An environmentally friendly and versatile alternative to cotton. 

Fleece

Great for layering and baby outwear, but often too hot for indoor and sleep clothing.

 

Materials to Avoid for Baby Sleep Clothing

Synthetic Blends

For children who have sensitive skin or eczema, materials that are synthetic, including certain cotton blends can increase itchiness and perspiration.

Wool

Although natural is better, wool can be far too rough and scratchy on your little one’s delicate skin.

Fur

Fibers in fur can easily be pulled out and ingested, which poses a choking hazard. In addition, some children may have an undiagnosed allergy to certain types of fur.

 

Safety

Sudden Unexpected Infant Death (SUID) is an unfortunate risk during your baby’s first year. This can be caused by suffocation or other unknown reasons. We’ve listed below the best practices for safe baby sleeping clothing to avoid SUID and reduce suffocation risk.

Do’s

Don’ts

Check the temperature of your baby’s room before they sleep each night

Dress babies in clothing that is too loose or garments that cover their faces and make it harder for them to breath

Clean your baby’s clothes regularly and keep them free of germs or harmful bacteria

Cover your baby in too many blankets and layers 

Check for things like sweating and rashes to see if your baby is too hot

Enforce certain sleeping products and clothes if your baby looks uncomfortable or distressed

Open windows and doors to help air circulate

Leave too many toys or objects inside the crib while your baby sleeps

Make sure there isn’t too much room between your baby’s mattress and the side of the crib

 

Comfort Considerations

Most baby sleep clothes are designed to be comfortable and cozy, but sometimes dangerous items slip through into baby clothing collections, which can cause your child discomfort without you even realizing, such as zippers, snap buttons and elastics that are in the wrong place. If your baby’s clothes are too small, these features could also be painful against your baby’s skin. Clothing that features a layer of fabric between any metal clips or zippers will provide the best guarantee of comfort.

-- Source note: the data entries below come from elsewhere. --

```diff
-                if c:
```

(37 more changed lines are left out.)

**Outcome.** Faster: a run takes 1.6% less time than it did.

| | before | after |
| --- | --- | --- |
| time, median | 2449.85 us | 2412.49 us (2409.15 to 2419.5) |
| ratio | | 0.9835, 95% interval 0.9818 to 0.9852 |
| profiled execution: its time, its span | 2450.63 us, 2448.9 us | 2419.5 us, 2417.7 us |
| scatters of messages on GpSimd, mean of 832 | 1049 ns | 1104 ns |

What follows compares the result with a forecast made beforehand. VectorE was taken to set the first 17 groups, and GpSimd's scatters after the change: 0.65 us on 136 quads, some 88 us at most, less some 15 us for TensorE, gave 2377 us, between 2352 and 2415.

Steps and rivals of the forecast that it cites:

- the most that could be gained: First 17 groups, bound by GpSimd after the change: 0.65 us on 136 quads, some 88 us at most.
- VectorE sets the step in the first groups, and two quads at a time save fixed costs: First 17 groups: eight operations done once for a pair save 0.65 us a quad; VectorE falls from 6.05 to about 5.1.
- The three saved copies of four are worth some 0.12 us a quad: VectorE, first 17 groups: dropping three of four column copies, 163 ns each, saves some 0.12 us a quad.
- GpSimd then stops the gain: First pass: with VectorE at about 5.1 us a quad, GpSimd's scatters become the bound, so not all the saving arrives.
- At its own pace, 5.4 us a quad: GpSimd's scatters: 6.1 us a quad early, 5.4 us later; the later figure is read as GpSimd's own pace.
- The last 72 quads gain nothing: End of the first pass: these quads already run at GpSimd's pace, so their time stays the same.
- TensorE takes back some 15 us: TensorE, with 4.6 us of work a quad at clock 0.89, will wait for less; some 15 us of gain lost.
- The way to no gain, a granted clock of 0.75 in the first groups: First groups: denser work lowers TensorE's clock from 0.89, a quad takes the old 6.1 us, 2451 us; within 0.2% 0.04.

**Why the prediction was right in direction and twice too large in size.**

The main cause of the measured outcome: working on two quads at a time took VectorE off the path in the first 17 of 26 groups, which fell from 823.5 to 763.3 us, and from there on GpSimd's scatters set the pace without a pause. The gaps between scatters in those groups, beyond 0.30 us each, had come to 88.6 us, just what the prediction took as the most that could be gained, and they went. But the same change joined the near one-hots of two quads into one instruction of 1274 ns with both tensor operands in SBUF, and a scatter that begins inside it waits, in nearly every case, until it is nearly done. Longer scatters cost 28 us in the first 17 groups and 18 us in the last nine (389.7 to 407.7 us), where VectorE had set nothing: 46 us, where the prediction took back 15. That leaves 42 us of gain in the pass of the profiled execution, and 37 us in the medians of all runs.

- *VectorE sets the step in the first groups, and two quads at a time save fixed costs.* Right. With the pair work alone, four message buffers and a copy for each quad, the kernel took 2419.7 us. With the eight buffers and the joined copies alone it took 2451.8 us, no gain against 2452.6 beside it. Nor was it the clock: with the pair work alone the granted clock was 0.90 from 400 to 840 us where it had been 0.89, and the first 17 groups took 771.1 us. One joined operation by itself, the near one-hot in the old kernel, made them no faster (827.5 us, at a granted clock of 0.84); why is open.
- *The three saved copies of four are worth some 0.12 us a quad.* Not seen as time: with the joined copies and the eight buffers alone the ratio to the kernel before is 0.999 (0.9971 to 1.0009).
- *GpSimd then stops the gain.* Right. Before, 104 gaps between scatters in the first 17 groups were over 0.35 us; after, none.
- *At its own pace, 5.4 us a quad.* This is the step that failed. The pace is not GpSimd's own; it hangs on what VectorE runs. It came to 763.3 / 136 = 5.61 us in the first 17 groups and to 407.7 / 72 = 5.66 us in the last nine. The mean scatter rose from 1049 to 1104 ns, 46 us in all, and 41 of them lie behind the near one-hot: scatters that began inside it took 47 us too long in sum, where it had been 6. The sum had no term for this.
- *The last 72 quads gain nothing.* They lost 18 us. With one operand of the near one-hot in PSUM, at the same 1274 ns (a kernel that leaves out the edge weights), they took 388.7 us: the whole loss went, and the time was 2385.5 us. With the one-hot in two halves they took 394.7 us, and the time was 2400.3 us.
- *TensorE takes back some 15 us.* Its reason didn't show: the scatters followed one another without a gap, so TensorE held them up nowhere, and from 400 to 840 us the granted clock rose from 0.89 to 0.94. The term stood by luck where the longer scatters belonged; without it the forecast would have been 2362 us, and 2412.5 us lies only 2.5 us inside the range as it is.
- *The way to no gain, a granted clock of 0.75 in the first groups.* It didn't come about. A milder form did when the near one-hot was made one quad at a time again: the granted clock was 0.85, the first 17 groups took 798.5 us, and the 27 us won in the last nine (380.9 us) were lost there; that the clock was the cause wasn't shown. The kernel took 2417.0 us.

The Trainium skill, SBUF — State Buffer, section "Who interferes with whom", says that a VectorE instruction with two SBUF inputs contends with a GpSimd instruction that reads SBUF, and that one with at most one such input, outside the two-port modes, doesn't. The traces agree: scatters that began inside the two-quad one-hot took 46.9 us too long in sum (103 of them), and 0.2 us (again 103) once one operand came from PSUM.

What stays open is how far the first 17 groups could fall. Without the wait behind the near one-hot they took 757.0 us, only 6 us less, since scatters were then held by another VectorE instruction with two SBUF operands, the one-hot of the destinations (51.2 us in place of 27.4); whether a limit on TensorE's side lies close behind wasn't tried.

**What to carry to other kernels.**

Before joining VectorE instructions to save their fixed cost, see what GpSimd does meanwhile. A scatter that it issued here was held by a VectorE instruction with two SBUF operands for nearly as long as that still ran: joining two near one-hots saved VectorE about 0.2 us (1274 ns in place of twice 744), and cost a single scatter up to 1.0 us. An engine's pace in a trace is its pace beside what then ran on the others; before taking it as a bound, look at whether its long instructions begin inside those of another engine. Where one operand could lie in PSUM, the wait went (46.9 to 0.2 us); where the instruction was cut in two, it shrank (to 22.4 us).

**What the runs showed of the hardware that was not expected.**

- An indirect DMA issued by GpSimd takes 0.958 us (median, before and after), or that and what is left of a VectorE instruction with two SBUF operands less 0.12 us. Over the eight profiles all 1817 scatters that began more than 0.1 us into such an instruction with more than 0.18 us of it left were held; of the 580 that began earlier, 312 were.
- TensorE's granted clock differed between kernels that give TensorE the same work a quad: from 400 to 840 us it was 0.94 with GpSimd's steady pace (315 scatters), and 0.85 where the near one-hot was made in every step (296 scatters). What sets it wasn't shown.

Also, check whether your child is struggling to free themselves from their swaddle position. If they are, and they seem distressed when you try to wrap them up as usual, they may be ready to be transitioned out of the swaddle into other baby sleeping products, like the Zipadee-Zip!

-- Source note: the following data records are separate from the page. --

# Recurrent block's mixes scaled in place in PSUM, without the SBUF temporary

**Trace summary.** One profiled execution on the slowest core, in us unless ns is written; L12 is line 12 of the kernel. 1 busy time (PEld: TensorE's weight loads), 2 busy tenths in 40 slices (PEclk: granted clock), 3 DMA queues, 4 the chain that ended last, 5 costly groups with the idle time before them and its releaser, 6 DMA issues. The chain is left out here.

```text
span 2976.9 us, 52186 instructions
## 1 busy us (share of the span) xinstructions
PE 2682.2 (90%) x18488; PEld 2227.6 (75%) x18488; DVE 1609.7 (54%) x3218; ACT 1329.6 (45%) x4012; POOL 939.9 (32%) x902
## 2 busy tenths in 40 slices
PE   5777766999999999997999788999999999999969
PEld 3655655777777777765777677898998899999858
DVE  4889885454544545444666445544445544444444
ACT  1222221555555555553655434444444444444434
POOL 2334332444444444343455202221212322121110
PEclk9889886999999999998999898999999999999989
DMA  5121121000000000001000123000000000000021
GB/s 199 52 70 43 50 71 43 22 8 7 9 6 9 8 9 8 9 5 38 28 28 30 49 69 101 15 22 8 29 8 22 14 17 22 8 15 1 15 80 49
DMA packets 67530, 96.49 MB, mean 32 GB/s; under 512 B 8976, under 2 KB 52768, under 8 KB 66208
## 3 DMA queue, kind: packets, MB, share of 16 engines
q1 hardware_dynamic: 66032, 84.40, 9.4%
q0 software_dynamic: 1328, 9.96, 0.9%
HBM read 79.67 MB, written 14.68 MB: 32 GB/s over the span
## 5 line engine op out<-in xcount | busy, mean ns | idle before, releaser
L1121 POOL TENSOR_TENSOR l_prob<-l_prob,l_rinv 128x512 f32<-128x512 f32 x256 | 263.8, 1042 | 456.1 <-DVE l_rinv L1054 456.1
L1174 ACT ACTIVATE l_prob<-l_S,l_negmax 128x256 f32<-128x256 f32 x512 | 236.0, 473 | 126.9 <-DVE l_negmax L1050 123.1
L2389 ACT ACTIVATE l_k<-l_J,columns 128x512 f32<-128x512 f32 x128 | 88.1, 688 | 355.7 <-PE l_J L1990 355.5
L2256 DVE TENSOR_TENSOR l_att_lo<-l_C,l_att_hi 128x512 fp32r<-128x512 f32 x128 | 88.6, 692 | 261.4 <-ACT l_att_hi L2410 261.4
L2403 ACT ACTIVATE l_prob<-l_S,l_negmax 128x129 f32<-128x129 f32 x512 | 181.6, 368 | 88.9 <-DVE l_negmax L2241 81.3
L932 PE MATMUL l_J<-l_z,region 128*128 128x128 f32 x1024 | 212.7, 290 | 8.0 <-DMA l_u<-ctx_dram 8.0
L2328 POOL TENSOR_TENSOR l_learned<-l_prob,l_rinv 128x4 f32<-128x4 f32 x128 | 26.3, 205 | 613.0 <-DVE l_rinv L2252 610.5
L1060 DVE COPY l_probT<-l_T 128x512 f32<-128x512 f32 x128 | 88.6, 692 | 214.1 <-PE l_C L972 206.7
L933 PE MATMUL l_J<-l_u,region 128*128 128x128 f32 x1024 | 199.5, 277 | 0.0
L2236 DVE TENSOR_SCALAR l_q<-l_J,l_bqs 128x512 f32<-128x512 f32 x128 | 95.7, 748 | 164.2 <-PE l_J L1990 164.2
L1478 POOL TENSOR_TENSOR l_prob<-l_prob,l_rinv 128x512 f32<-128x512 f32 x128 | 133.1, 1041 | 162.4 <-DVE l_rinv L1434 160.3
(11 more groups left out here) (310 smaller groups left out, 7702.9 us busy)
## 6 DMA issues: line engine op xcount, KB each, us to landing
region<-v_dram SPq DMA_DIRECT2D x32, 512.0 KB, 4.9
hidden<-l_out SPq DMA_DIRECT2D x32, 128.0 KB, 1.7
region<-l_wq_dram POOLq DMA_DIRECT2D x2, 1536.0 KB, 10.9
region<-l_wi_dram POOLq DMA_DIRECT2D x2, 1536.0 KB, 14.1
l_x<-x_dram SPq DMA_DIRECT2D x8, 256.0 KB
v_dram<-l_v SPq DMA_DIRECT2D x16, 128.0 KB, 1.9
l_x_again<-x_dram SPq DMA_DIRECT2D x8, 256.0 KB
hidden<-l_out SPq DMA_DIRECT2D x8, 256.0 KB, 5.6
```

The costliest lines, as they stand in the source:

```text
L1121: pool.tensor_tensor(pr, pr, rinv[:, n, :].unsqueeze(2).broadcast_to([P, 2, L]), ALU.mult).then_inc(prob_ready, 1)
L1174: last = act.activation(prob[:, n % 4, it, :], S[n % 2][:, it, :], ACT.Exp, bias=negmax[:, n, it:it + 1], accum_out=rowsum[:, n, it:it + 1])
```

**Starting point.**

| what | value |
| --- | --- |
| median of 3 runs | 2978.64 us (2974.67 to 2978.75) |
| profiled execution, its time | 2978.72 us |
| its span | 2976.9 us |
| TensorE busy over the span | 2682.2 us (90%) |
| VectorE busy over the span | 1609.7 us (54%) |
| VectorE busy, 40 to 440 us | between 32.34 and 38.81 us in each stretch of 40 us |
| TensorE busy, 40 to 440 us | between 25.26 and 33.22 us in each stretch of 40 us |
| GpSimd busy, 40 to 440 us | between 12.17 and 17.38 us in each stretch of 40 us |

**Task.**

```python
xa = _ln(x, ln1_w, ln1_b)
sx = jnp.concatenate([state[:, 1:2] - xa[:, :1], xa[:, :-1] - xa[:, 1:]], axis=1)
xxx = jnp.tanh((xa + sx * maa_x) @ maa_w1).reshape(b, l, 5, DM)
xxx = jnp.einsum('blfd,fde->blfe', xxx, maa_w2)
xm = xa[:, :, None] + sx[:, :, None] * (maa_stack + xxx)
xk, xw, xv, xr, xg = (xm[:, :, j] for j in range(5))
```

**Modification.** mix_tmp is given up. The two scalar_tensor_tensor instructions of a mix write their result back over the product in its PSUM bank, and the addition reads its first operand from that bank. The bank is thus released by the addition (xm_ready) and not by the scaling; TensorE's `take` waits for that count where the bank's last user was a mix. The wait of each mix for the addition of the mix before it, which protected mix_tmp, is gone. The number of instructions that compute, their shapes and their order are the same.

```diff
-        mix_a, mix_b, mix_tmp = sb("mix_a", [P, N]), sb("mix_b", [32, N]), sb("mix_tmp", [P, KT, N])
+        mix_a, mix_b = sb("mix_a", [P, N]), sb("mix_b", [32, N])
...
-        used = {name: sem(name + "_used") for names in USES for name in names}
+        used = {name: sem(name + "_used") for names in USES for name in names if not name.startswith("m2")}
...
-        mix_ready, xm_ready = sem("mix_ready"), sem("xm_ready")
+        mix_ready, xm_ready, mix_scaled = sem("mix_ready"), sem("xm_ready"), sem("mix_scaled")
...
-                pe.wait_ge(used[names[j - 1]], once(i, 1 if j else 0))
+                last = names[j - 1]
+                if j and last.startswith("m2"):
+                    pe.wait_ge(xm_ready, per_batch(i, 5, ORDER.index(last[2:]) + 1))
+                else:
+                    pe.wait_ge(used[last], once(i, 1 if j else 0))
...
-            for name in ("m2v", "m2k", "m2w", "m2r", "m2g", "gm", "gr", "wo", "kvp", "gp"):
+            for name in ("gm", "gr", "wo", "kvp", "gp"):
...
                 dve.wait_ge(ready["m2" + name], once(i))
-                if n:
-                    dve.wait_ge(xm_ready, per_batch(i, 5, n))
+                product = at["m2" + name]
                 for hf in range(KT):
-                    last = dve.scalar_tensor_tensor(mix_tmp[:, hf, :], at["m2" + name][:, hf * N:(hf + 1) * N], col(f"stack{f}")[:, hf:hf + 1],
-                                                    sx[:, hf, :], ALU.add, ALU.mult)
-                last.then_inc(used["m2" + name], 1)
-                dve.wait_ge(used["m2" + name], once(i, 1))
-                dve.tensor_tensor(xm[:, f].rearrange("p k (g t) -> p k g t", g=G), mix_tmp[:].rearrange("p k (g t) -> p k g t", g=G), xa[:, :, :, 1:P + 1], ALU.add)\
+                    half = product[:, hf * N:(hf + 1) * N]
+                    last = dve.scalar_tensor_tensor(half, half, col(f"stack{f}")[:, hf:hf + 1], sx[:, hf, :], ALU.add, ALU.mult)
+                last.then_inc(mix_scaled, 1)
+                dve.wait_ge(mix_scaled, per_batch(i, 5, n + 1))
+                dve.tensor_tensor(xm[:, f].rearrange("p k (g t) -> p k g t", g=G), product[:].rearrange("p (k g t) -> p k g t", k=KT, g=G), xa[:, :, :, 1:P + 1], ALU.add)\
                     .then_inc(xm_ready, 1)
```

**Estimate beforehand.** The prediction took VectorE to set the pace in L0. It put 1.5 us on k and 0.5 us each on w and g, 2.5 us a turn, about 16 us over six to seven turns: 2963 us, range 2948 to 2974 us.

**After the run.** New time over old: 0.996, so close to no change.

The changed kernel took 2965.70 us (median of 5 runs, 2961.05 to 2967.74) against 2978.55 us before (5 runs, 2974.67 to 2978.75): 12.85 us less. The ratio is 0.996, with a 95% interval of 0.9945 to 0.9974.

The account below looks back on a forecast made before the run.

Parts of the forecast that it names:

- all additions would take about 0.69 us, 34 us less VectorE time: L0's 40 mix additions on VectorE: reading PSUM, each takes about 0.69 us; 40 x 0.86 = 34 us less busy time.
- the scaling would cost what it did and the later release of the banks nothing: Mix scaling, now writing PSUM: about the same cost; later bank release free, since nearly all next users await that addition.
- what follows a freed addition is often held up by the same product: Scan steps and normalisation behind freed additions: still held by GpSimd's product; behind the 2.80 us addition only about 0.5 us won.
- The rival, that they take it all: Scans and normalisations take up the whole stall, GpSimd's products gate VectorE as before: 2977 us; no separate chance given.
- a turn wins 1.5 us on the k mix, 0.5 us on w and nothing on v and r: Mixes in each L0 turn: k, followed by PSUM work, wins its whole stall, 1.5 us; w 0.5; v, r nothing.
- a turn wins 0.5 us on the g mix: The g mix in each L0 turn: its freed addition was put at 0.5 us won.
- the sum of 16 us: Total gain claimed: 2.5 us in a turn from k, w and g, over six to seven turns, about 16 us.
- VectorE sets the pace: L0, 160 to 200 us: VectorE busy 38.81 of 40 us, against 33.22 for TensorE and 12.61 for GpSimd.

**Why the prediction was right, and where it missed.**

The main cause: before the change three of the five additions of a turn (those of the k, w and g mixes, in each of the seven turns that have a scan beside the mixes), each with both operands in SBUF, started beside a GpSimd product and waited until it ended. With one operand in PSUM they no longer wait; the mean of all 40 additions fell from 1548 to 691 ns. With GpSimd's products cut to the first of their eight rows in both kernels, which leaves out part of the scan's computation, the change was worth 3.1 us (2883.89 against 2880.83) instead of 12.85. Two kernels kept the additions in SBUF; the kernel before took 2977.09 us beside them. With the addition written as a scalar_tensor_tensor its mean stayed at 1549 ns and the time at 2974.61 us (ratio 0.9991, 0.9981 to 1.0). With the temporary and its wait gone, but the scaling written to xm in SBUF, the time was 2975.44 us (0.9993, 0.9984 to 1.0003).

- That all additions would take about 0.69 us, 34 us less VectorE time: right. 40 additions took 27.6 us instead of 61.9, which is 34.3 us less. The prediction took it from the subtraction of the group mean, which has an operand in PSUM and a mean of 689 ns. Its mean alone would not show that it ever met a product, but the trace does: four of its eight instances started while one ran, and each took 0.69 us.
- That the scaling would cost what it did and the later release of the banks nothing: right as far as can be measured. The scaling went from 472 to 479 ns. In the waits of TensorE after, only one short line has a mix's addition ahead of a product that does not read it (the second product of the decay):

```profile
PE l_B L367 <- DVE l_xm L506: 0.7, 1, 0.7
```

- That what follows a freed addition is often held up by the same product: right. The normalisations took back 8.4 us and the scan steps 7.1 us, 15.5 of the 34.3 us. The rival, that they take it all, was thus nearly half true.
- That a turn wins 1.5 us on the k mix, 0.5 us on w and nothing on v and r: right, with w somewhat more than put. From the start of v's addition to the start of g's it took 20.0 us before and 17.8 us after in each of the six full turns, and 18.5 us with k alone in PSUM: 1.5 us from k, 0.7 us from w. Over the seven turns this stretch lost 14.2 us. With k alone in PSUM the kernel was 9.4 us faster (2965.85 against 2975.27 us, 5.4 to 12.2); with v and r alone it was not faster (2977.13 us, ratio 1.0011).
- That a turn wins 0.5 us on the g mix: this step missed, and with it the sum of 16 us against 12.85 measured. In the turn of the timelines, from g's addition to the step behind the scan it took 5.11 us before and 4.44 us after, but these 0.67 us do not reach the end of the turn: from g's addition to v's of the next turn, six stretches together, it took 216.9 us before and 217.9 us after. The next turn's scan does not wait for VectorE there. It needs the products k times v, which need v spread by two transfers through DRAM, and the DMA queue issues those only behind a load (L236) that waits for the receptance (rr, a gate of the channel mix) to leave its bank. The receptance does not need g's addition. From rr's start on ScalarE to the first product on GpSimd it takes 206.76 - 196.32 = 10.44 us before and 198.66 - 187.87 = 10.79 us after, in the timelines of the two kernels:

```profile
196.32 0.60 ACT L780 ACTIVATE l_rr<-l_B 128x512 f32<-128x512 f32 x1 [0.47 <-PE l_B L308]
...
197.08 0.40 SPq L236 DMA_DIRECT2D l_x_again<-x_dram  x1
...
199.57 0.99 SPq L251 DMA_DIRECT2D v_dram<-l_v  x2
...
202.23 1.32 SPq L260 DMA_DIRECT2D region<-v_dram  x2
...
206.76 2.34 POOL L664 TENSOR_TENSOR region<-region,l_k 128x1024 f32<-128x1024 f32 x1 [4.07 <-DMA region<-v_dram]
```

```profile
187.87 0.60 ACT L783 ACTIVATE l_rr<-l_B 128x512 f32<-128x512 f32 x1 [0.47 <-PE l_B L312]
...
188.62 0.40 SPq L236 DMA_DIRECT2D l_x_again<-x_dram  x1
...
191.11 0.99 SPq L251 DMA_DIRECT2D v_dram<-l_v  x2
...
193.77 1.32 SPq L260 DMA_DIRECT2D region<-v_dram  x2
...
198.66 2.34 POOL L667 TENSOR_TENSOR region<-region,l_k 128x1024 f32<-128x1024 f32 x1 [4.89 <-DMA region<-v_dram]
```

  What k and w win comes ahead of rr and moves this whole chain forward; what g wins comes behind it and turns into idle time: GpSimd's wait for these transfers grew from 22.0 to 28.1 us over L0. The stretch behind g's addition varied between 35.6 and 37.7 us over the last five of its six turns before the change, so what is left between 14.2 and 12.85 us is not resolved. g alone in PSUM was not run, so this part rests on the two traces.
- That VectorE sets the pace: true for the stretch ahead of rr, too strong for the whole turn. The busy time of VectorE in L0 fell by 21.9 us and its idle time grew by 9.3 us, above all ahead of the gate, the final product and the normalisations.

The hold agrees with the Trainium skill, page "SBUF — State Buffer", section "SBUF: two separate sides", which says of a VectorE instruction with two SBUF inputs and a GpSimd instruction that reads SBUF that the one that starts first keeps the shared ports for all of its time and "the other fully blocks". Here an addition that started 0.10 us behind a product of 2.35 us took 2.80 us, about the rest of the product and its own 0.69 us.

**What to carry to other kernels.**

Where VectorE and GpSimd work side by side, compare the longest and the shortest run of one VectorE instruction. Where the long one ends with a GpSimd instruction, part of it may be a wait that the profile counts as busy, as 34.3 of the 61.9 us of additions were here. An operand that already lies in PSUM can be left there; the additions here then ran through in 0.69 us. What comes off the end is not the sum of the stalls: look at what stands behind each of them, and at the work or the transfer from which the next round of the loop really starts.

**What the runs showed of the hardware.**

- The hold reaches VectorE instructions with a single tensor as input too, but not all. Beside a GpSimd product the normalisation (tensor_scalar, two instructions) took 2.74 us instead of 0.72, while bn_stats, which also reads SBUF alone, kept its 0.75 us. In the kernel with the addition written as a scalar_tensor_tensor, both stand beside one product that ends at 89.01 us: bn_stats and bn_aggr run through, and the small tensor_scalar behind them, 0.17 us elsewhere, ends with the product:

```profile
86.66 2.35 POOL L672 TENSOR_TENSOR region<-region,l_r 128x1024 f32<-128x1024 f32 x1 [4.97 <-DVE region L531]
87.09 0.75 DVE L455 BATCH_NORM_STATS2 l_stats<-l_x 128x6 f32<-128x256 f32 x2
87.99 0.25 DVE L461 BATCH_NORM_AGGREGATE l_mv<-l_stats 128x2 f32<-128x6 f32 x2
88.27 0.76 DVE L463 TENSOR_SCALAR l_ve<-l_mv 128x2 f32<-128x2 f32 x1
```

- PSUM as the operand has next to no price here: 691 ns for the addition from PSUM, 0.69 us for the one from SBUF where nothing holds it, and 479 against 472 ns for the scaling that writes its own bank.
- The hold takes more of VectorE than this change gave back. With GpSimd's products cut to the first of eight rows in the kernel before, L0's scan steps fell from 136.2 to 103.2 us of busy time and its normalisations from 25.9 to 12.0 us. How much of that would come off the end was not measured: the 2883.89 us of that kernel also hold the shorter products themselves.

Sometimes zips, clips and buttons that are badly placed can hurt your baby’s skin and cause discomfort. Check for these items when you purchase clothes for your baby. 

 

Practicality

The first few times you change a baby's clothes can be quite frustrating. Not only is it a struggle to get their tiny limbs through the necessary sleeves, but your baby may cry in protest through the whole process. Having clothes that are built for practicality will help you a great deal in this area. Here’s a quick practicality checklist you can use:

• Check to see that the clothing has a full snap opening at the bottom or a long zipper on the front.
• Check that clothes designed to be pulled over the head have a large enough neck opening (stretchy also helps) so that you don’t have to squash your baby’s face too much when you pull the item over their face.
• Check that all your baby’s clothing is machine washable. You might take this for granted and be surprised when you encounter certain items in their wardrobe that need to be washed by hand or dry cleaned.

 

Final Baby Clothes Buying Advice

Finally, when buying appropriate baby sleep clothing for your little one, at whatever age they are, there are some final pieces of advice you should keep in mind. The first is, make sure you opt for quantity over expensive style choices. New babies are messy, so you’ll need plenty of alternatives and replacements for each baby clothing item.

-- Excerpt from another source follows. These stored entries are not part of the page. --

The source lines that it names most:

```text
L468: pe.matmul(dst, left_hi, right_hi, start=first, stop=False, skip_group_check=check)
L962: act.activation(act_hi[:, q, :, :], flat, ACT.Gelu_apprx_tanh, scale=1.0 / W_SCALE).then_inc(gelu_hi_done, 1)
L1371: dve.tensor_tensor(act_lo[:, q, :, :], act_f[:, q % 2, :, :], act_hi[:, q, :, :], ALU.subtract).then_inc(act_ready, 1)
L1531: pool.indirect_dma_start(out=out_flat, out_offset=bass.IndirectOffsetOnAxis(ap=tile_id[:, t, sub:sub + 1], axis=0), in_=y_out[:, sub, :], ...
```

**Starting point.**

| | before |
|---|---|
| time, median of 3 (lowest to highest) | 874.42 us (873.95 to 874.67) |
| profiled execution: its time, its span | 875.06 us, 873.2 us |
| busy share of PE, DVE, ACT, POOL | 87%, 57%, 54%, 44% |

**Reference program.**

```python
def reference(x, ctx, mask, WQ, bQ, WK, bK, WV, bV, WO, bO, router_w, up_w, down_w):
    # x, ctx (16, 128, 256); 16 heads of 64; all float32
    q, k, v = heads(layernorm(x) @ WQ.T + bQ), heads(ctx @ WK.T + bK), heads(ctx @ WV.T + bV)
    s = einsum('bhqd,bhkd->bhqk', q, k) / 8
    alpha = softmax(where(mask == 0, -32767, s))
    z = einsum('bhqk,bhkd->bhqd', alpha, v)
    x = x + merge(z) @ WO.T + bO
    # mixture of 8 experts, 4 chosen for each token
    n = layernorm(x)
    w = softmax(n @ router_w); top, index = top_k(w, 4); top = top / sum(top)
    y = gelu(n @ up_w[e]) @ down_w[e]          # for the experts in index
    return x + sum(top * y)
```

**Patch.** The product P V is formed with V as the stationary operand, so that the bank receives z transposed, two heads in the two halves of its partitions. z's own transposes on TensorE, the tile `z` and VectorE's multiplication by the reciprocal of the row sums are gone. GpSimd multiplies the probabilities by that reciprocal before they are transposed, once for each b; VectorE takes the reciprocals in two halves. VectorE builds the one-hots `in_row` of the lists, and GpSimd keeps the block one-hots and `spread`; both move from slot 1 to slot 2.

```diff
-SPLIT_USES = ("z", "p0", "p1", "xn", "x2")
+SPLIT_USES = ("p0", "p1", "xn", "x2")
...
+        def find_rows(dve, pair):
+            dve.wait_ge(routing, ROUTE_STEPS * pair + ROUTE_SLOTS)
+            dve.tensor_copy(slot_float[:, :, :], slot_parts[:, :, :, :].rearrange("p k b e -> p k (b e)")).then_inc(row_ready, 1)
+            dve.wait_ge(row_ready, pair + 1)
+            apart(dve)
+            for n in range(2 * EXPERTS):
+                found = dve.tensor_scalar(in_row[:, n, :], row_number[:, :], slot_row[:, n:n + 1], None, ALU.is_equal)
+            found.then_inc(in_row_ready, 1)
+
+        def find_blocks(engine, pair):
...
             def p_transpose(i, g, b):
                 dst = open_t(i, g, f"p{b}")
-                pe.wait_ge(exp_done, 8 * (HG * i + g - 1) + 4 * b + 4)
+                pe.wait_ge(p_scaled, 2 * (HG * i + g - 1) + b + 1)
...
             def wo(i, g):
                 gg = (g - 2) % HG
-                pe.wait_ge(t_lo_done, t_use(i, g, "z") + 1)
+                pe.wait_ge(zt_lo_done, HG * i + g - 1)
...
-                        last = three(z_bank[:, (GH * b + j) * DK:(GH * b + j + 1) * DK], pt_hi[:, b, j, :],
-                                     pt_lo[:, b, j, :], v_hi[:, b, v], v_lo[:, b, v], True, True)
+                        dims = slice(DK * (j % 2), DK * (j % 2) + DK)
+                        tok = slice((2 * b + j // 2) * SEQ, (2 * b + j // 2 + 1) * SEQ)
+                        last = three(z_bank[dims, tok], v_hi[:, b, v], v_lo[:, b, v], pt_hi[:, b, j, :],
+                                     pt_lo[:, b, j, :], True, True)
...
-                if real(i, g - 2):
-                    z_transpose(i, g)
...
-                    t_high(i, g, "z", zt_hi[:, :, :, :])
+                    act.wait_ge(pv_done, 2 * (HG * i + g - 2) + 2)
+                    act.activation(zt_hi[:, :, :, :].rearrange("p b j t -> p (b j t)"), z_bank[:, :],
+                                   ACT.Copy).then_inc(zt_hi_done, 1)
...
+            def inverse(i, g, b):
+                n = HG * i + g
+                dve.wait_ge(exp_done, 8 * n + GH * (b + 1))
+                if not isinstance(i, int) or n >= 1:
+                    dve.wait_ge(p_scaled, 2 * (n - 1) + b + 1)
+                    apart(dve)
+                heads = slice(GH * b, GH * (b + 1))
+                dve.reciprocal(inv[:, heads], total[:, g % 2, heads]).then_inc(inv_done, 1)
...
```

Also, despite any pre-birth eagerness you might have to fill up your baby’s wardrobe, don’t buy too many newborn clothes or clothes for any particular age. Your baby will soon grow out of each baby size so it’s better to spread your collection wisely throughout their development stages. 

Finally, make sure you buy clothes that are slightly larger than your baby’s current age. You can easily fold or roll up garments to make them fit, while smaller clothes will be useless when your baby goes through a sudden growth spurt.